15. In respect of ingredient (vi), it is pertinent to note that admittedly the accused has not made any payment to the complainant in respect of the cheque in question till date. Hence even the ingredient (vi) stands proved.

DEBT/LIABILITY

16. It is a well settled position of law that once execution of the negotiable instrument is admitted, the presumption under Section 118(a) NI Act would arise that it is supported by a consideration. However, such presumption is rebuttable and the accused can prove the non­existence of consideration by raising a probable defence. If the accused is proved to have discharged the initial onus of proof showing that the existence of consideration was improbable or doubtful or the same was illegal, the onus would shift to the complainant who will be obliged to prove it as a matter of fact and upon its failure to prove would dis­entitle him to the grant of relief on the basis of the negotiable instrument. The burden upon the accused of proving the non­existence of the consideration can be either direct or by bringing on record Case No. 24292/2016 Manish Yadav Vs. Paras Pahwa Page No. 9 of 14 the preponderance of probabilities by reference to the circumstances upon which he relies. In such an event, the accused is entitled under law to rely upon all the evidence led in the case including that of the complainant as well. To disprove the presumption, the accused has to bring on record such facts and circumstances upon consideration of which the court may either believe that the consideration did not exist or its non­existence was so probable that a prudent man would, under the circumstances of the case, act upon the plea that it did not exist." (Reliance placed on Bharat Barrel & Drum Manufacturing Company v. Amin Chand Pyarelal, (1993) 3 SCC 35).
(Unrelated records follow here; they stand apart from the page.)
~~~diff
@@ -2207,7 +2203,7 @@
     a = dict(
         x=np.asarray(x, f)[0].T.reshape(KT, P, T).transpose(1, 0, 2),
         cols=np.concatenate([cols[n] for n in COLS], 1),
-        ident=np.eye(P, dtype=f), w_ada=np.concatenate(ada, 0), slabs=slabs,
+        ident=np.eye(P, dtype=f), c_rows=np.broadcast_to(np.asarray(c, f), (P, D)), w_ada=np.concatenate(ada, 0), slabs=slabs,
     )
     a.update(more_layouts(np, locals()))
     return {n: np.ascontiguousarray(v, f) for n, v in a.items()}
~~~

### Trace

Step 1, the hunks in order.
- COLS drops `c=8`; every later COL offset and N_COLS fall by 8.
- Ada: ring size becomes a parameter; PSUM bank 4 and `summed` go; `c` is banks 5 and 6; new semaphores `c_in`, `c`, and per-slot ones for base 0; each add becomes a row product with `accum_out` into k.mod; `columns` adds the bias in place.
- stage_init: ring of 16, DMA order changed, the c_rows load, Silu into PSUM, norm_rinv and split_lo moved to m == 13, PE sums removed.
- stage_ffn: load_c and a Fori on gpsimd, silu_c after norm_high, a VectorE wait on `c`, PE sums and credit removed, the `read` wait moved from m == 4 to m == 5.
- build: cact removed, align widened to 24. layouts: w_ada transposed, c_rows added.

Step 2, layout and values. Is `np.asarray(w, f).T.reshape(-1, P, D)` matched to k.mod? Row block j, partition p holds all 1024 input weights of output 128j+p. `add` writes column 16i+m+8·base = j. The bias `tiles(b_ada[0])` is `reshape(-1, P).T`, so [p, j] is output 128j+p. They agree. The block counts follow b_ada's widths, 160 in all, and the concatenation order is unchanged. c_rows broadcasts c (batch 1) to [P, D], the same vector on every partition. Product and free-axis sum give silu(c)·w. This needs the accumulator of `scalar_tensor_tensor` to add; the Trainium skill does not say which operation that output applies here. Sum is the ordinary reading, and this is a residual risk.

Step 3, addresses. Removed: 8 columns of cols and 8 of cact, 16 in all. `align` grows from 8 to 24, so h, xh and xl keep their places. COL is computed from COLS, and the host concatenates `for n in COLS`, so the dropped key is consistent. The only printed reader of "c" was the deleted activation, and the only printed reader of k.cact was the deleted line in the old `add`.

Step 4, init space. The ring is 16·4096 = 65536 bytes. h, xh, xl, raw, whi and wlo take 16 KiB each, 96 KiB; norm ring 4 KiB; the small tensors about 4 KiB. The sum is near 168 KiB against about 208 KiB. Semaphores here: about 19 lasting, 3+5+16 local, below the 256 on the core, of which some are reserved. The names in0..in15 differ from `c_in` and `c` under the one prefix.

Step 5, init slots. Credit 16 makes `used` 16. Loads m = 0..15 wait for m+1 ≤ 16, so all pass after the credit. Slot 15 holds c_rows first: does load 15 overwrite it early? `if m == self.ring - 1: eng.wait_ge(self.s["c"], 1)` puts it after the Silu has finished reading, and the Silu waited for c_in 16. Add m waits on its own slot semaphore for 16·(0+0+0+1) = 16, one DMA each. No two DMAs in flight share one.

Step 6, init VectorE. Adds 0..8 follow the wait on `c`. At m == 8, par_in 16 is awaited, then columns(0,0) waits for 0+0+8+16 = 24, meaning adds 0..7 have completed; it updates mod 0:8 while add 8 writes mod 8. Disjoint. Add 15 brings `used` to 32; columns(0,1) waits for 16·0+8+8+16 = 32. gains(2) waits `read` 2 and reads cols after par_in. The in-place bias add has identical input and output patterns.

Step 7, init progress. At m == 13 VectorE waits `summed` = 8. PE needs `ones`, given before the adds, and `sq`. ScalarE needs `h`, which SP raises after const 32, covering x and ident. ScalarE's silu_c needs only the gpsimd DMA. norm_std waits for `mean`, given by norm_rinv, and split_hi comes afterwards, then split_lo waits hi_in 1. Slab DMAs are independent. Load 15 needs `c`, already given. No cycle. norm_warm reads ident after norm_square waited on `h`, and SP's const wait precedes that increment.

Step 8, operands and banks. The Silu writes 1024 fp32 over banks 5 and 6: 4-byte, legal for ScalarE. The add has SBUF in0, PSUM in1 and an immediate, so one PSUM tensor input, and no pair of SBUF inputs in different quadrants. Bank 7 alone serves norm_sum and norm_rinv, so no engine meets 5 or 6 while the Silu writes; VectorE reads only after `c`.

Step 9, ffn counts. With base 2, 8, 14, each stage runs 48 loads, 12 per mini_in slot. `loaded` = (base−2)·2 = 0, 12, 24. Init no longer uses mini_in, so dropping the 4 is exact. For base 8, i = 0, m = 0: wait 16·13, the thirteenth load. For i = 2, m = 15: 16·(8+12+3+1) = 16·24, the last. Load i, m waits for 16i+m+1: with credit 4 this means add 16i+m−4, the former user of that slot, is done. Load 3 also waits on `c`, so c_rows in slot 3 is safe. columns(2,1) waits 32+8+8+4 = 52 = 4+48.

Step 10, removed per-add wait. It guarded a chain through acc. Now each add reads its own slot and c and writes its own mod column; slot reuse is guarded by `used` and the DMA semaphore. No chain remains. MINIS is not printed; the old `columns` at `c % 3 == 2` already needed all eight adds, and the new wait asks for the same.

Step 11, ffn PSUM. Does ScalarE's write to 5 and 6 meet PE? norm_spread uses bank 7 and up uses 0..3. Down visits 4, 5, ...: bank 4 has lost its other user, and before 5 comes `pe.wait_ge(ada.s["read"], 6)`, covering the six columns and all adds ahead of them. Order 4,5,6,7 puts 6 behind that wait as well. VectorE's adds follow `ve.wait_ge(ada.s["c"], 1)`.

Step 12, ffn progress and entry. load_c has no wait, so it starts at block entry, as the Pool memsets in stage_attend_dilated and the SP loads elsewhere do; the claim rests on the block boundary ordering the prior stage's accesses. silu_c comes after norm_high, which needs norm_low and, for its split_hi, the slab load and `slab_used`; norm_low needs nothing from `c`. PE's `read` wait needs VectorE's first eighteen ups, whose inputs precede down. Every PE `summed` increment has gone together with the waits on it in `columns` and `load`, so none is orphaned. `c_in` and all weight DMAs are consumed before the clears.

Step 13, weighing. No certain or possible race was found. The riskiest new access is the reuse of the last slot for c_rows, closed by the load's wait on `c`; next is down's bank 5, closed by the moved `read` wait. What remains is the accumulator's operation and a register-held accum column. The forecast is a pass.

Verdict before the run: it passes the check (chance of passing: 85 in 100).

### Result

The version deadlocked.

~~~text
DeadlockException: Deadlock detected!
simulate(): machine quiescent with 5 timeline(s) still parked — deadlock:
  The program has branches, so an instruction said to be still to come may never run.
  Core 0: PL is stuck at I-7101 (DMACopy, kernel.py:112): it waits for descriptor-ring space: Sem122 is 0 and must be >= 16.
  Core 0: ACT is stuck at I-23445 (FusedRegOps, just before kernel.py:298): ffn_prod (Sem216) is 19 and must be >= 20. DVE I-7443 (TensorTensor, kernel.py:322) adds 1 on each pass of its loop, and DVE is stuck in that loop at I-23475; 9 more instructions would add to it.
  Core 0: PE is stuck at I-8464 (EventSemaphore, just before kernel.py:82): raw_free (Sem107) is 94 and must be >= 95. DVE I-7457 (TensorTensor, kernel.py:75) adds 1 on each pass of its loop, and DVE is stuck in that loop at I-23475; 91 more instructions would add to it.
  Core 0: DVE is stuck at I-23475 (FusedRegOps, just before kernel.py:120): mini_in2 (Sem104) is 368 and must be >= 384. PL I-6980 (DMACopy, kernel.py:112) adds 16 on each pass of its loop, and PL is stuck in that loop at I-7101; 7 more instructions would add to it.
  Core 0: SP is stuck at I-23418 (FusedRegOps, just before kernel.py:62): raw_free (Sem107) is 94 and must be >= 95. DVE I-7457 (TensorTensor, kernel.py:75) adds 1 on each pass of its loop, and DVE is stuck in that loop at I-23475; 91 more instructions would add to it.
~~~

17. The NI Act also provides under Section 139 that it shall be presumed, unless the contrary is proved, that the holder of a cheque received the cheque, of the nature referred to in Section 138 for the discharge, in whole or in part, of any debt or other liability. Thus, Section 139 of the Act is an example of a reverse onus clause that has been included in furtherance of the legislative objective of improving the credibility of negotiable instruments. It is a settled position that when an accused has to rebut the presumption under Section 139 , the standard of proof for doing so is that of `preponderance of probabilities'. Therefore, if the accused is able to raise a probable defence which creates doubts about the existence of a legally enforceable debt or liability, the prosecution can fail. The accused can rely on the materials submitted by the complainant in order to raise such a defence and it is conceivable that in some cases the accused may not need to adduce evidence of his/her own. (Reliance Case No. 24292/2016 Manish Yadav Vs. Paras Pahwa Page No. 10 of 14 placed on Rangappa vs Sri Mohan, (Criminal Appeal no 1020 of 2010 decided by the Hon'ble Supreme Court).
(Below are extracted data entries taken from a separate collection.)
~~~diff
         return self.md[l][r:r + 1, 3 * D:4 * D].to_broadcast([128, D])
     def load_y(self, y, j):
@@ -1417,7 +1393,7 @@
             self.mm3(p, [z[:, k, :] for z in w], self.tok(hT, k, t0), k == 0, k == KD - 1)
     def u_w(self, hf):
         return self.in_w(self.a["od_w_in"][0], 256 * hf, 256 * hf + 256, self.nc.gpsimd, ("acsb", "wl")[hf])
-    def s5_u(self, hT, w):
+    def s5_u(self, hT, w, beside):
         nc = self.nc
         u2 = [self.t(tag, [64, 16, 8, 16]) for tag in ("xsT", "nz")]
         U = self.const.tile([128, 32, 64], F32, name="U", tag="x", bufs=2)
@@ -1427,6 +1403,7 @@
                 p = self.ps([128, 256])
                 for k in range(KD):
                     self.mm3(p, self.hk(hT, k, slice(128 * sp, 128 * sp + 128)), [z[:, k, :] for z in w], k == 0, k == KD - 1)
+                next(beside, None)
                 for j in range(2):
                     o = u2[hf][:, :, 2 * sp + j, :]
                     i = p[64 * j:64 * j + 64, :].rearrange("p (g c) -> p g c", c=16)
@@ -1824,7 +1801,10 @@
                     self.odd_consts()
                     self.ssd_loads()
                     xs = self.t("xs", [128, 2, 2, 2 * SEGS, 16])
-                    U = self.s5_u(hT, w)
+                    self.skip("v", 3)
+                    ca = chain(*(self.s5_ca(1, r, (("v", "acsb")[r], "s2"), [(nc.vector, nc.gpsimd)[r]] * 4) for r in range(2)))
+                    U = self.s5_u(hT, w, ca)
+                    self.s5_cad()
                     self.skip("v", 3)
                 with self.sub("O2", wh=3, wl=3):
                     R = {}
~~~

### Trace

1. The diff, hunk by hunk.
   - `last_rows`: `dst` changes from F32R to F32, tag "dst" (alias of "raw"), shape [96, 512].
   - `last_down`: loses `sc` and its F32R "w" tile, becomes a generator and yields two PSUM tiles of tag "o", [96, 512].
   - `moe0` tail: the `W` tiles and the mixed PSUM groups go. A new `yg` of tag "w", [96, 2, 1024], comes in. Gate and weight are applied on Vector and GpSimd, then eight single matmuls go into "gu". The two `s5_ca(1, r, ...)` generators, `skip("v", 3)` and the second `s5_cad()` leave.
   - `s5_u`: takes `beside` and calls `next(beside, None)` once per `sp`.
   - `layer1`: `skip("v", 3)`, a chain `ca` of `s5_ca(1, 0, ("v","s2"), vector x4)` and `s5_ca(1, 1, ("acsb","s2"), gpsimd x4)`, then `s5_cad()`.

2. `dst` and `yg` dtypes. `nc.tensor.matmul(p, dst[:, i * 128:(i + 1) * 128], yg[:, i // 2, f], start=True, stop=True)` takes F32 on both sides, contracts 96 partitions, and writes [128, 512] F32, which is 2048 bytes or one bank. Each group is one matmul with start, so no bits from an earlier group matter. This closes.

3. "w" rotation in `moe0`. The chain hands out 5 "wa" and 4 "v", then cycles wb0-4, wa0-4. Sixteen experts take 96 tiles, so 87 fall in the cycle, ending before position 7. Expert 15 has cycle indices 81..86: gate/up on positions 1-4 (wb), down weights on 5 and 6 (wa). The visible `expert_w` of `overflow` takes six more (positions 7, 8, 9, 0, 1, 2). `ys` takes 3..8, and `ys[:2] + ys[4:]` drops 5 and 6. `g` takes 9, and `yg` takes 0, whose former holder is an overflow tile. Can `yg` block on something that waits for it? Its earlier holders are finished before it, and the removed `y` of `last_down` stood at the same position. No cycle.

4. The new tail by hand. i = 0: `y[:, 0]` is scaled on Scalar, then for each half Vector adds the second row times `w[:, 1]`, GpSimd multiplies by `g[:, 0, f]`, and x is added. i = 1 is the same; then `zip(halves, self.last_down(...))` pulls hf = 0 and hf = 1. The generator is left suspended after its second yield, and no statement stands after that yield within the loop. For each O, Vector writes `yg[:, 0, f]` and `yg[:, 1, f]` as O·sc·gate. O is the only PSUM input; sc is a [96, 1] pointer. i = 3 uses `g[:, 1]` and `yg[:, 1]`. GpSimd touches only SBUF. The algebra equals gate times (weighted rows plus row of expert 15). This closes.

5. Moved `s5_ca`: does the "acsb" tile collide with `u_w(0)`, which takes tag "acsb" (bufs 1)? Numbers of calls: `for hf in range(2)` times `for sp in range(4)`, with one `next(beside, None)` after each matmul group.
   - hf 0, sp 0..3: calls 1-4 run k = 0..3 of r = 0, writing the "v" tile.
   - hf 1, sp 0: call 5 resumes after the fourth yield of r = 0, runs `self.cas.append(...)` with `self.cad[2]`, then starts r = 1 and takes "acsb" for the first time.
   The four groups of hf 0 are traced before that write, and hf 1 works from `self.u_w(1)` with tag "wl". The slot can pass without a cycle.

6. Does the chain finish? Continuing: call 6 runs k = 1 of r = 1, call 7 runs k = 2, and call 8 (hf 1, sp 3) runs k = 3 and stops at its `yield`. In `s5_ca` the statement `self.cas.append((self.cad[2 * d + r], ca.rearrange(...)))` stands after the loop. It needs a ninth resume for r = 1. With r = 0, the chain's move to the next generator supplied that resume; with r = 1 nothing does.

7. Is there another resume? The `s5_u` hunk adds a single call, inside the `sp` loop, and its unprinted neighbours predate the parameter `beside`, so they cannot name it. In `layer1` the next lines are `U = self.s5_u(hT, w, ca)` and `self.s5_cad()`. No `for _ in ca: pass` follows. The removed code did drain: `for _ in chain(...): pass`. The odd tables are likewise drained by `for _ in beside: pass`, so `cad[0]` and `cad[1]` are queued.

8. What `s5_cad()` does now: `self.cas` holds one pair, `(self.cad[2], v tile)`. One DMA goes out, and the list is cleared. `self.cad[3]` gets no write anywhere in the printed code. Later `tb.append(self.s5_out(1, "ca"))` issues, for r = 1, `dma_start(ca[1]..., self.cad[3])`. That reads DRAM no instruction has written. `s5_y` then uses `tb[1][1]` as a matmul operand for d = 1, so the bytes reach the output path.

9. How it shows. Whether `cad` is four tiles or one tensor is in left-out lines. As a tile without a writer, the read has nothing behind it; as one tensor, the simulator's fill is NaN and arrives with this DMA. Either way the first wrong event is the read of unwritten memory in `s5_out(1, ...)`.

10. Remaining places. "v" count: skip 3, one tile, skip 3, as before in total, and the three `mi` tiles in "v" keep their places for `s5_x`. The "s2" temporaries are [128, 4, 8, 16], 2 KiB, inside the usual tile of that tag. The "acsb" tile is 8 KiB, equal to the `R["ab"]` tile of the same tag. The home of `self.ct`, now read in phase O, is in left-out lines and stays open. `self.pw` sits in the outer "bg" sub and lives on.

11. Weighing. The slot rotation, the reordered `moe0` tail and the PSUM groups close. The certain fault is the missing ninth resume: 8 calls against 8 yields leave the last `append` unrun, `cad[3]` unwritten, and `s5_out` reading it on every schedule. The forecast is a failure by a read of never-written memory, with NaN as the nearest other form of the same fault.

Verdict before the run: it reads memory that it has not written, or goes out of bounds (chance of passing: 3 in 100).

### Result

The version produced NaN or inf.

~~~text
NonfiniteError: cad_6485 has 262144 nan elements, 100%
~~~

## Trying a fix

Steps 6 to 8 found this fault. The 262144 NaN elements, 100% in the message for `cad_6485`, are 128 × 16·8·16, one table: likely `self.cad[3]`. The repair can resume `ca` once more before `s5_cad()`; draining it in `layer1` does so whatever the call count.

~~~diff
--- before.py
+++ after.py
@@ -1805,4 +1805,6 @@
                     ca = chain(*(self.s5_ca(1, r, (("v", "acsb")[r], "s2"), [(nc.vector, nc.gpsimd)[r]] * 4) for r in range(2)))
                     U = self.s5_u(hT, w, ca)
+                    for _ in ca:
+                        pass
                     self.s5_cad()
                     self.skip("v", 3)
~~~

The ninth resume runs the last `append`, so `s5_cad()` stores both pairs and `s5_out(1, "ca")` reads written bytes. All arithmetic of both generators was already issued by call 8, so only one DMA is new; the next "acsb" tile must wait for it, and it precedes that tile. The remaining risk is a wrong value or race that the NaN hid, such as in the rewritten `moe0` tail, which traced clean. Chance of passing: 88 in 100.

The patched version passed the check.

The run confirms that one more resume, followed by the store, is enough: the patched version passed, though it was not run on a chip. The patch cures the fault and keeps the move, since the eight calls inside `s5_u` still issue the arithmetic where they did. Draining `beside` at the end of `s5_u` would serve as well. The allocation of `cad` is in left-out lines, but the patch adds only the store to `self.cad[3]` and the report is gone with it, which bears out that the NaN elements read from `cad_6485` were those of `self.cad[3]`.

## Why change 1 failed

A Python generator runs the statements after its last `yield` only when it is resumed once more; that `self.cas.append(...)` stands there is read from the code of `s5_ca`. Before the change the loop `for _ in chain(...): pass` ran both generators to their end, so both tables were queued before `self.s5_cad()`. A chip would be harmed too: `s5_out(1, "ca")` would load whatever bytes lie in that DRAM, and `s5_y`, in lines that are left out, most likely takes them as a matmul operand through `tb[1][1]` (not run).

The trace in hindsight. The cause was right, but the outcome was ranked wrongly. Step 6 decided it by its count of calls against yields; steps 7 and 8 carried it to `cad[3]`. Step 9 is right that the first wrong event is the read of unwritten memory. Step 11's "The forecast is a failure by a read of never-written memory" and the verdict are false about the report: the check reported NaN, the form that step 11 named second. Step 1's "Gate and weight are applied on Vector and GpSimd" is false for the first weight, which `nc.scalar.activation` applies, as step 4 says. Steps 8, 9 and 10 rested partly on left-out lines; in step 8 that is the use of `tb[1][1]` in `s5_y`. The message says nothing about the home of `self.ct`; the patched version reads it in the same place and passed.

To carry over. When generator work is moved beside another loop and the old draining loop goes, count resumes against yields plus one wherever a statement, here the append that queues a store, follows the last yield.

18. In the present case, from the evidence on record, the accused has been able to bring on record certain facts which make the case of the complainant improbable.

19. Firstly, in the present case, financial capacity of the complainant was challenged. This stands affirmed in view of the fact that during cross­examination, the complainant had admitted that though he used to file ITR in particular but submits ITR has been paid by his father. Complainant admitted that he never use to have any independent source of income in May 2016. This creates serious doubt about the financial capacity of the complainant to advance loan of amount as high as Rs. 4 lacs.
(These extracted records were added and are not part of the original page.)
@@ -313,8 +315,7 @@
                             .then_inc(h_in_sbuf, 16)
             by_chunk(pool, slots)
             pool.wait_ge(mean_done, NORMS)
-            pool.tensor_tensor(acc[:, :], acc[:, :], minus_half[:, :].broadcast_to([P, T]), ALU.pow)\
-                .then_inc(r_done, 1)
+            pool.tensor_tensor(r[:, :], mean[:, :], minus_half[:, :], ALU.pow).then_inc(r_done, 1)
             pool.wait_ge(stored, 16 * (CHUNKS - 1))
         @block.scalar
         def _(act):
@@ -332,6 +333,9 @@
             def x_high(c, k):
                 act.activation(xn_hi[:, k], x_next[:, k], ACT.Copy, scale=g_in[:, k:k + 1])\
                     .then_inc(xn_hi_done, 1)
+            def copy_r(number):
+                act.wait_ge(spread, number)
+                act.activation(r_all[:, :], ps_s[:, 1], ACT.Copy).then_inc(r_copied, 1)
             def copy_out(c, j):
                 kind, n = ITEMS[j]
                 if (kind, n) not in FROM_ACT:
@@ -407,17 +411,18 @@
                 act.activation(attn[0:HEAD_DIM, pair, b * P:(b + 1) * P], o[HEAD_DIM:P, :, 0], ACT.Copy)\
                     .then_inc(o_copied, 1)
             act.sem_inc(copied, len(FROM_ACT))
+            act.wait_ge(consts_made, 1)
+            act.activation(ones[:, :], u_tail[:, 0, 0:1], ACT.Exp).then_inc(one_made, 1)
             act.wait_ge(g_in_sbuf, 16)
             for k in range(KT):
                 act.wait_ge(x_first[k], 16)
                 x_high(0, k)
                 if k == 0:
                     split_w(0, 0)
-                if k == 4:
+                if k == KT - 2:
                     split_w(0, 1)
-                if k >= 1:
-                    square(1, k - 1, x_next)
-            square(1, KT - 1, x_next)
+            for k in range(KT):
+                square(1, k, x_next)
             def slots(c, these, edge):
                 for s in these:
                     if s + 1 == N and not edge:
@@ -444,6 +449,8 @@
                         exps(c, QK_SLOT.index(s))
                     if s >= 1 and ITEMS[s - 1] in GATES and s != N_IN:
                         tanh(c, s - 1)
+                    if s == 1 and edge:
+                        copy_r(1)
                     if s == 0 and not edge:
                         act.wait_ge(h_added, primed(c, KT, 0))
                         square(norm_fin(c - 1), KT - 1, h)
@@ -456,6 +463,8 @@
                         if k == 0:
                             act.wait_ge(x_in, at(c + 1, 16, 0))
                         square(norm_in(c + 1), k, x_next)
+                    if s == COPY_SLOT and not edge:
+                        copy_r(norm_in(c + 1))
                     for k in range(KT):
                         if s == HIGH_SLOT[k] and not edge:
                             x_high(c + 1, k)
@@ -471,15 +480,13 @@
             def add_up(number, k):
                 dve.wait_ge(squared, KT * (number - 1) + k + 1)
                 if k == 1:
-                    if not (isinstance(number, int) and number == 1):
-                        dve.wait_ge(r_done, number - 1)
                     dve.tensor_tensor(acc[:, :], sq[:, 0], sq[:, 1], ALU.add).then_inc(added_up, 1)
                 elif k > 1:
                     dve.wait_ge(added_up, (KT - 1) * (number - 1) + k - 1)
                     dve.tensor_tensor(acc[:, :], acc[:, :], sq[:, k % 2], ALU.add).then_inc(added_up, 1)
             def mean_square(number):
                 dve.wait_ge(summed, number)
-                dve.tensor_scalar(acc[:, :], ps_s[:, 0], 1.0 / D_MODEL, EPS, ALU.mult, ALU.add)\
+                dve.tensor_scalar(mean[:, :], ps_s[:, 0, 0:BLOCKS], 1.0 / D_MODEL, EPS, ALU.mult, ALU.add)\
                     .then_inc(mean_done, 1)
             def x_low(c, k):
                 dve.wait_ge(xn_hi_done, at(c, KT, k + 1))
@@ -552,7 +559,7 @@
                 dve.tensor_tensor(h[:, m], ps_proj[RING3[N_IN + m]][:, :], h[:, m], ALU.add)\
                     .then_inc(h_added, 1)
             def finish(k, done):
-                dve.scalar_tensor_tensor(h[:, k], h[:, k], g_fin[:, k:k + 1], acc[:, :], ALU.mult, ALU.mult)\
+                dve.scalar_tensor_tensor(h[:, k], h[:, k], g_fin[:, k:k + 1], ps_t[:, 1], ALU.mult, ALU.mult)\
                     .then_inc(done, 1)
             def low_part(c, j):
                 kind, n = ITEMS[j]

20. Secondly, the complainant stated that he advanced the loan in cash. Complainant for the first time came with the novel story that he has borrowed loan amount from his father that was advanced in cash to the accused. It is unlikely that father will advance amount of such high quantum to child who do not have independent source of income. And even if he will advance loan, he will do so infront of him. It is interesting that complainant admits that he files ITR of only 3 lacs but how he has advanced loan amount of 4 lacs is something which is not sustainable.

21. Thirdly, no specific date of advancement of loan in complaint, affidavit and during cross­examination has been revealed which further cast doubt upon the version of the complainant.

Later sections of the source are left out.